Como respondiendo a su predicción, la silueta del Desarraigado empezó a aparecer por el borde de la meseta y se plantó ante él. Su tamaño era mayor, pero le había visto moverse con lentitud durante el combate y, a diferencia de él, no estaba equipado para el cuerpo a cuerpo. En el estrecho confín de la cúspide, su espada-sierra segadora emitió un gruñido casi bestial al activarse.

– ¿Quién eres? -preguntó el Renegado, ofendido-. ¿Quién eres tú para interponerte en esta batalla? ¡Ésta es mi ciudad! ¡Mi mundo! ¡No tienes derecho a…

Sin mediar palabra, el Desarraigado le interrumpió disparando su arpón atronador, pero el Renegado ya lo había previsto. La sólida cabeza perforante rebotó contra el escudo de iones dispuesto en ángulo descendente, con lo que se hundió en el suelo de la torre a escasa distancia de su pie. La siguiente acción del Renegado fue pasar al ataque; su escudo resplandeció sobrecargado al atravesar el muro de llamas y la batería de armas de fusión que el Desarraigado vomitó sobre él, pero a pesar de que su superficie acabó al rojo vivo y fundida en varios puntos, logró darle alcance y la colisión pudo oírse incluso por encima del ruido del combate que proseguía allá abajo.

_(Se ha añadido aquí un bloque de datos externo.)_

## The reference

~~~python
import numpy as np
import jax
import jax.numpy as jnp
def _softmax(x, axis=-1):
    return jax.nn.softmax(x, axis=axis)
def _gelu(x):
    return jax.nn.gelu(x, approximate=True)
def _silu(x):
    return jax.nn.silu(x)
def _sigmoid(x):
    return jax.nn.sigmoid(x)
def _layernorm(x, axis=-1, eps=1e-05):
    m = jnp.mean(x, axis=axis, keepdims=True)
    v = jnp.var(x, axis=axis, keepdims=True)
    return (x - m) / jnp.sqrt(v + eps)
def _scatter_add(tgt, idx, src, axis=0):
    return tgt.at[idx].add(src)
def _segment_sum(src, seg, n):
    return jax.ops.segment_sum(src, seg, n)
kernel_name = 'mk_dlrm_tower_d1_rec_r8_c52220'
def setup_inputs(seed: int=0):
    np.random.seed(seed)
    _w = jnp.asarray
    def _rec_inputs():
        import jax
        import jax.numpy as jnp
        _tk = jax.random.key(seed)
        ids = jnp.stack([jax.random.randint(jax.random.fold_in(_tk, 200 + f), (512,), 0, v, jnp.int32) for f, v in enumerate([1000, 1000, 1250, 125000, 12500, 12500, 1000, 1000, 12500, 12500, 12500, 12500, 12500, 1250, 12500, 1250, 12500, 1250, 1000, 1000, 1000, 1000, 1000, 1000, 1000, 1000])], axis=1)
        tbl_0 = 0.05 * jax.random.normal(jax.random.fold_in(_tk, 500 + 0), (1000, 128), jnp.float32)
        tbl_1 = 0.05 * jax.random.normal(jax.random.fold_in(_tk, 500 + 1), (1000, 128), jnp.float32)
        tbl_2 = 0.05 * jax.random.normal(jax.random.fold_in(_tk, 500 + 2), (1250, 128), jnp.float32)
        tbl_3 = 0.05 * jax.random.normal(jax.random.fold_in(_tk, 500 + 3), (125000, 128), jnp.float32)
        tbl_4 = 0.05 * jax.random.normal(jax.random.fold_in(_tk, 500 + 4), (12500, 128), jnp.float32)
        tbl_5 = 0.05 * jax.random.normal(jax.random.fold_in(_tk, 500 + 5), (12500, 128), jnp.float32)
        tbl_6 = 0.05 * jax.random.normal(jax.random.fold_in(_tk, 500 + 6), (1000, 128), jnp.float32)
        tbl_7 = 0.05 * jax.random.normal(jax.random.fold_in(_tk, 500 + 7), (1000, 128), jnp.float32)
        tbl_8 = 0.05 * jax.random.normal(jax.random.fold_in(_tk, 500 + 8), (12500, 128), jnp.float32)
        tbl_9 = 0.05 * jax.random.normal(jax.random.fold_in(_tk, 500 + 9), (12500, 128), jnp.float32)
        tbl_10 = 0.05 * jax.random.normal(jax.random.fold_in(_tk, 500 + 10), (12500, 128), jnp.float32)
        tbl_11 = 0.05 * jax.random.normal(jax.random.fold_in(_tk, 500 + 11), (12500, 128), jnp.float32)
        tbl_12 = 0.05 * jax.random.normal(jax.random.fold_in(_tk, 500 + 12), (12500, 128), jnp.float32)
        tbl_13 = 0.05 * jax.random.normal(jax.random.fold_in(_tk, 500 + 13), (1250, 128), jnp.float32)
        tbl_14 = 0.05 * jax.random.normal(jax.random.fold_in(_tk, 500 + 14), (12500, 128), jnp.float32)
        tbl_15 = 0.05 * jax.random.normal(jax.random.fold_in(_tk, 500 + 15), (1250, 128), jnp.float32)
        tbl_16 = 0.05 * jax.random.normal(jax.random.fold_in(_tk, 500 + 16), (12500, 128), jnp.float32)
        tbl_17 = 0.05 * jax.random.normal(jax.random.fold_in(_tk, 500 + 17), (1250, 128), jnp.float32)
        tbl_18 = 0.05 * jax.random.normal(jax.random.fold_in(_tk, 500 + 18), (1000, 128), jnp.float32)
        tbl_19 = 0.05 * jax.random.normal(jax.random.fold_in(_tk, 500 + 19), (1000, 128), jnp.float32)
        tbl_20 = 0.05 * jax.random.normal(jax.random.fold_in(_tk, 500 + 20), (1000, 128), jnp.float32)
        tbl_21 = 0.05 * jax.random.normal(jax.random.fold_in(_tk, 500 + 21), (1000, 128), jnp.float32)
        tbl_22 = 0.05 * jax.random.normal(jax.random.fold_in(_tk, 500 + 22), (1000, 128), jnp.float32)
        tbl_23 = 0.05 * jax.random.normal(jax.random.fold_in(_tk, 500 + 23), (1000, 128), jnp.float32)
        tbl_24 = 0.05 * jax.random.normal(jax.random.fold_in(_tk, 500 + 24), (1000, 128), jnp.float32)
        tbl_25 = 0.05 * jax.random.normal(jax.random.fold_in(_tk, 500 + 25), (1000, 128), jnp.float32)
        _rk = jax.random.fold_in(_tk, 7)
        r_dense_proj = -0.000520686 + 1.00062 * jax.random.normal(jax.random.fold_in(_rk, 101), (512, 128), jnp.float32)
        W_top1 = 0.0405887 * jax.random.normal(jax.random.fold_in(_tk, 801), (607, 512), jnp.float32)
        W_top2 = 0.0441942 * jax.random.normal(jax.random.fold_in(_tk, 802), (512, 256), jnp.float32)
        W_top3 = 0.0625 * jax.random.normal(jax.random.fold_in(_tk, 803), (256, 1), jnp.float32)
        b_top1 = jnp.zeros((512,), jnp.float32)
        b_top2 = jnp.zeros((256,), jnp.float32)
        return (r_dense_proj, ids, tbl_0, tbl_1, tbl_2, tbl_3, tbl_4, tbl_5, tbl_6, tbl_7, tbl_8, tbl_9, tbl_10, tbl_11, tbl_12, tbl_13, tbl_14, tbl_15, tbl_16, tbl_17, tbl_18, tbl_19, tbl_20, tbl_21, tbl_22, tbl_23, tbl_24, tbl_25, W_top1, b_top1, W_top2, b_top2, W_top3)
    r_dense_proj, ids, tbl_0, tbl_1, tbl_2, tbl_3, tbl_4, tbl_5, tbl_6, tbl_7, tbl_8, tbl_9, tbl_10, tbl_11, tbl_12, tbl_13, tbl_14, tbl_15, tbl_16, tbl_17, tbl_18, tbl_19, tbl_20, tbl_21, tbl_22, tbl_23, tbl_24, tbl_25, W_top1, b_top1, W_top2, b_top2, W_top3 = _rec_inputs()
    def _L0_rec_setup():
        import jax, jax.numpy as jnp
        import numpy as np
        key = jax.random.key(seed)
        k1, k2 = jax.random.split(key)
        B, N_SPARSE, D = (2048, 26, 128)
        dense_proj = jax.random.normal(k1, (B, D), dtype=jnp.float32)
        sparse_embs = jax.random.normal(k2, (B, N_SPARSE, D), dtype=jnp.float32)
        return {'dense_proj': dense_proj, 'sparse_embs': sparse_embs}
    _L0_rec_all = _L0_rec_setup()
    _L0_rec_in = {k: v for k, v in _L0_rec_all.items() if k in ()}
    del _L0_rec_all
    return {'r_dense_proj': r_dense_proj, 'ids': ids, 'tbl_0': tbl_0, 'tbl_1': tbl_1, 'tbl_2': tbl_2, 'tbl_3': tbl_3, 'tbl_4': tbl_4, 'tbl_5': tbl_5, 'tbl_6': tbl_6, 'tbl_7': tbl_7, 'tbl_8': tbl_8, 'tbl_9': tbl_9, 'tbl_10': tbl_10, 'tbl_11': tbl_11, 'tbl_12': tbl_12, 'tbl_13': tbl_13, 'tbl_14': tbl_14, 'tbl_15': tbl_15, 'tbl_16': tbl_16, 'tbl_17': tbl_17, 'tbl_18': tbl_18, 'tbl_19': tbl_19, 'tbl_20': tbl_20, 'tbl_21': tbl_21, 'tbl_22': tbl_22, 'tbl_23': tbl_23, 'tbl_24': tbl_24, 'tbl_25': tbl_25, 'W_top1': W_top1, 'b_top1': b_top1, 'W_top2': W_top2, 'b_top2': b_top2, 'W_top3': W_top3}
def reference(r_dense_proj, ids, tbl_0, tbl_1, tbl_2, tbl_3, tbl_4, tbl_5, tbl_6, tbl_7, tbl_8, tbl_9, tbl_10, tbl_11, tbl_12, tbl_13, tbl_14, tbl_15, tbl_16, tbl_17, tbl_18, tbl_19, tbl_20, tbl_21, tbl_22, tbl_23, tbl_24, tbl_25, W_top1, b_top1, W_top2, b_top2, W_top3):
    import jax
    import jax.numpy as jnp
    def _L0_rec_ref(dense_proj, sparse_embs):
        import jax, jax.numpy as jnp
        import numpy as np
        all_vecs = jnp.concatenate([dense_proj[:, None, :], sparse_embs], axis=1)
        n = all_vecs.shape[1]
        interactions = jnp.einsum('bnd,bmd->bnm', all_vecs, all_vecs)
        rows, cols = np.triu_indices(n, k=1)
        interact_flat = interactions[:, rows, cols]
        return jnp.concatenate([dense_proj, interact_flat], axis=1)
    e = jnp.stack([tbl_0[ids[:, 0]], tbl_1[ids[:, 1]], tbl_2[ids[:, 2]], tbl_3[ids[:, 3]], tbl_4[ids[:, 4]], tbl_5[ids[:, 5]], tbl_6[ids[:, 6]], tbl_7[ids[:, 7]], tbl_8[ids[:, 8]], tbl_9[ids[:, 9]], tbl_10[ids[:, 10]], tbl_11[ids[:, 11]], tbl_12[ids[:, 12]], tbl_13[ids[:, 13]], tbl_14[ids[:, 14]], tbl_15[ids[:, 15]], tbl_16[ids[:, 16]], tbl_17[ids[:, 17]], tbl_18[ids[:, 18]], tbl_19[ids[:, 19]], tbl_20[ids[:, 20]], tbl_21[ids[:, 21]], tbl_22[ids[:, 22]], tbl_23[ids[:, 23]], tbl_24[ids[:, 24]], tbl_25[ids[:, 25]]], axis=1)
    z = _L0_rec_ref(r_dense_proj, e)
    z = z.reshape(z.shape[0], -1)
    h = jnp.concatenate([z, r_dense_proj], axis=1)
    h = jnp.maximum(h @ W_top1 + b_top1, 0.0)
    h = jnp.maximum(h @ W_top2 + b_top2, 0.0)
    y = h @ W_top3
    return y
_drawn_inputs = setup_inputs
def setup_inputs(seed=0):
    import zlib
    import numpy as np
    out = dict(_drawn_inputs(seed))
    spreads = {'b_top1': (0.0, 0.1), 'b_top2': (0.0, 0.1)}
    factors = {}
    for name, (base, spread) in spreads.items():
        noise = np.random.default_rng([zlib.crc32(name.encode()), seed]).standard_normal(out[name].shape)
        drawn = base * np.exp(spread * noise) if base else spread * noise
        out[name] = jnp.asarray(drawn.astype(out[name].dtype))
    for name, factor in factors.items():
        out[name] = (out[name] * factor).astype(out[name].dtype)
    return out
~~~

El imperial era más pesado y potente que él, no podría empujarle al vacío, pero tampoco lo pretendía. Tan sólo necesitaba que así lo creyera para asestarle un poderoso tajo en el costado. La estructura dorada derramó una cascada de chispas antes de revelar un profundo desgarro en su blindaje. Sin dejar que que su rival se recuperara, volvió a blandir la espada para hundírsela en la cabeza, pero éste giró para evitarlo y destruyó el arma de fusión de su clavícula en su lugar.

– Has cometido un error enfrentándote a mí -le dijo. El Caballero no respondía, pero el canal de comunicación estaba abierto así que estaba seguro de que le oía.

Otro tajo pasó rechinando por la hombrera del Desarraigado dejando un profundo surco, pero no lo bastante para inutilizarle el brazo. A pesar de sus daños, el Pelagias Renegado era muy superior en combate cerrado y las embestidas de su oponente sólo retrasaban lo inevitable.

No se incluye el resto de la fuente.